Le docker, il faut le souligner, assure la manutention des navires. Au chargement et au débarquement des marchandises, il est le principal acteur. En dépit de la présence des machines de manutention : diables (un outil de levage et de transport de charges, à la forme d'un petit chariot muni de deux ou six roues basses), transpalettes (un appareil de manutention sans motorisation électrique qui sert à surélever et déplacer des charges), des tables élévatrices mobiles (matériel de manutention permettant de lever ou de baisser une charge) et bien d’autres, il faut nécessairement des personnes physiques. Celles-ci, ce sont les dockers.

Pour cette journée du 28 avril 2023, à trois jours de la fête du travail, seulement 200 dockers devaient être recrutés par des sociétés d’import-export de riz, de fer et d’engrais. Visiblement trop peu, comparativement au nombre important de demandeurs d’emplois présents sur les lieux. Jean Séka, père de cinq enfants, qui réside à Yopougon-Gesco est un élu du jour. L’air fatigué, ce solide gaillard a dû passer la nuit au hall de paie situé à quelques encablures du Port autonome d’Abidjan. Dans des vêtements usagés, cet homme, revendique une expérience d’une dizaine d’années dans une société d’empilage, comme manutentionnaire. Il possède même une carte de docker délivrée par la Société des entreprises de manutention des ports autonomes d’Abidjan et de San Pedro (Sempa), une multinationale exerçant au port. Il rejoint son poste avec joie. Ici, les travailleurs sont payés à la tâche et par quinzaine.

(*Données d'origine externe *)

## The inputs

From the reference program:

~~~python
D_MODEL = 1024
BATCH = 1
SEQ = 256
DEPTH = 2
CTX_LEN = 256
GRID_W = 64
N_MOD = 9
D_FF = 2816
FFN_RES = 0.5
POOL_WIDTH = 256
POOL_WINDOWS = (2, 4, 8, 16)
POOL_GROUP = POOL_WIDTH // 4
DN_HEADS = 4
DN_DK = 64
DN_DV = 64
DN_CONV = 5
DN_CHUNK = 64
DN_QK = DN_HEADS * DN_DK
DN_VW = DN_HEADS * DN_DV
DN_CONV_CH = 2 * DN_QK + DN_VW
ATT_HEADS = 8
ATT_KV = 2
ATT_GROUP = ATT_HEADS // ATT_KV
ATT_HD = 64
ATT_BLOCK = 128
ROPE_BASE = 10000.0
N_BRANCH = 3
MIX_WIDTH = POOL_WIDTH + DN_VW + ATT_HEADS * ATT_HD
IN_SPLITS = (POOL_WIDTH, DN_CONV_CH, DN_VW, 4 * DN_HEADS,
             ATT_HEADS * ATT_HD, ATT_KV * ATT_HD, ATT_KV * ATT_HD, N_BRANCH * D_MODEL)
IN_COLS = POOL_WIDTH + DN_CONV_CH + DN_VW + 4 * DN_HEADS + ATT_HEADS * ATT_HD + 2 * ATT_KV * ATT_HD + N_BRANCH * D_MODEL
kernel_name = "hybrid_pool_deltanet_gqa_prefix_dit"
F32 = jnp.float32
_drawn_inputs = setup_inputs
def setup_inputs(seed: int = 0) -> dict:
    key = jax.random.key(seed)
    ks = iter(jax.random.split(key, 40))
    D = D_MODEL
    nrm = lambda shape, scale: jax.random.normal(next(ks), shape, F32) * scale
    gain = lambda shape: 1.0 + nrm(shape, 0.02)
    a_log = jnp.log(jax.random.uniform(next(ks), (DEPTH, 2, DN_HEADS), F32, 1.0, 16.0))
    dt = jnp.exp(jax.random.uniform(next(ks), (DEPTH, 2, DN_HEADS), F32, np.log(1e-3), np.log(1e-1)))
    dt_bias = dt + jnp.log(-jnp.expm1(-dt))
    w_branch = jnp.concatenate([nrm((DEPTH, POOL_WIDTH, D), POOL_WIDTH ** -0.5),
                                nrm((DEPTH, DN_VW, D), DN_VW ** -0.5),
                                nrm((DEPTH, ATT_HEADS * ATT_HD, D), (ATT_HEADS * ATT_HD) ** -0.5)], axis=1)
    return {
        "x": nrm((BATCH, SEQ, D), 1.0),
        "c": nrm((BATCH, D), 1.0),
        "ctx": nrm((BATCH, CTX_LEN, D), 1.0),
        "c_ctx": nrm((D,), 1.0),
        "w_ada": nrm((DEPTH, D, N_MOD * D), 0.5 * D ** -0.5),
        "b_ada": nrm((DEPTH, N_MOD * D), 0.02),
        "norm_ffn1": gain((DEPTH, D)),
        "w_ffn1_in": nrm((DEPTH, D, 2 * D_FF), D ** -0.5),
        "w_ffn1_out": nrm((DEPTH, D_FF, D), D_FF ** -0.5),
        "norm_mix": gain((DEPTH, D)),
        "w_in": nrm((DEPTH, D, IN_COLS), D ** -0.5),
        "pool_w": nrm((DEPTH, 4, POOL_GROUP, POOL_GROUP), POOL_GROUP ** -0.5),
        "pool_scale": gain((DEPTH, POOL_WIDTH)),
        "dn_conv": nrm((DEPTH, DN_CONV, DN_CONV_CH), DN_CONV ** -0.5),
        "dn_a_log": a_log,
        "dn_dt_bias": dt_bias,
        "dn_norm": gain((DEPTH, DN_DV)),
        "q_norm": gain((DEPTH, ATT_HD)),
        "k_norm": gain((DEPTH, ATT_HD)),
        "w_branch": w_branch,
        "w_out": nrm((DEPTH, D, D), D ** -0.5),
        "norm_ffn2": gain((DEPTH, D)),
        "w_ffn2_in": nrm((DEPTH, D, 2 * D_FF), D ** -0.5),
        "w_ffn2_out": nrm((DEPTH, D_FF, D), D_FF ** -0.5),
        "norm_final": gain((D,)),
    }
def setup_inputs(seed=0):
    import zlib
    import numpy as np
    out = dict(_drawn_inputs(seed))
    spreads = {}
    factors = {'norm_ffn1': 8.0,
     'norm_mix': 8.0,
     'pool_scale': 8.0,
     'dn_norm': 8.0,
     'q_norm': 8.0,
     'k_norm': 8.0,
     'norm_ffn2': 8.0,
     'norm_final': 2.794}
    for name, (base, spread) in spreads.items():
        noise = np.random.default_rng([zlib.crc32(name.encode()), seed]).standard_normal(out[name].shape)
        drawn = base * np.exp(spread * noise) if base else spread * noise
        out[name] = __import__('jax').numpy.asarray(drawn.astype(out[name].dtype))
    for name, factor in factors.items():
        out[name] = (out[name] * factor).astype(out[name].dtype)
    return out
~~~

Contrairement à Jean, ceux qui n’ont pas été retenus, retournent chez eux. Ils ne devront toutefois pas oublier de déposer leur carte auprès des chefs d’équipes des différentes entreprises. Car, ils reviendront tenter leur chance le lendemain.

Des témoignages recueillis auprès de quelques bénéficiaires mettent l’accent sur le mode de recrutement tant pour un travail nocturne qu’un travail diurne. Dans les deux cas, il faut se faire enregistrer auprès des commis de la Sempa. Une fois sélectionné, l’élu du jour, dès 7 heures, se met effectivement à travailler.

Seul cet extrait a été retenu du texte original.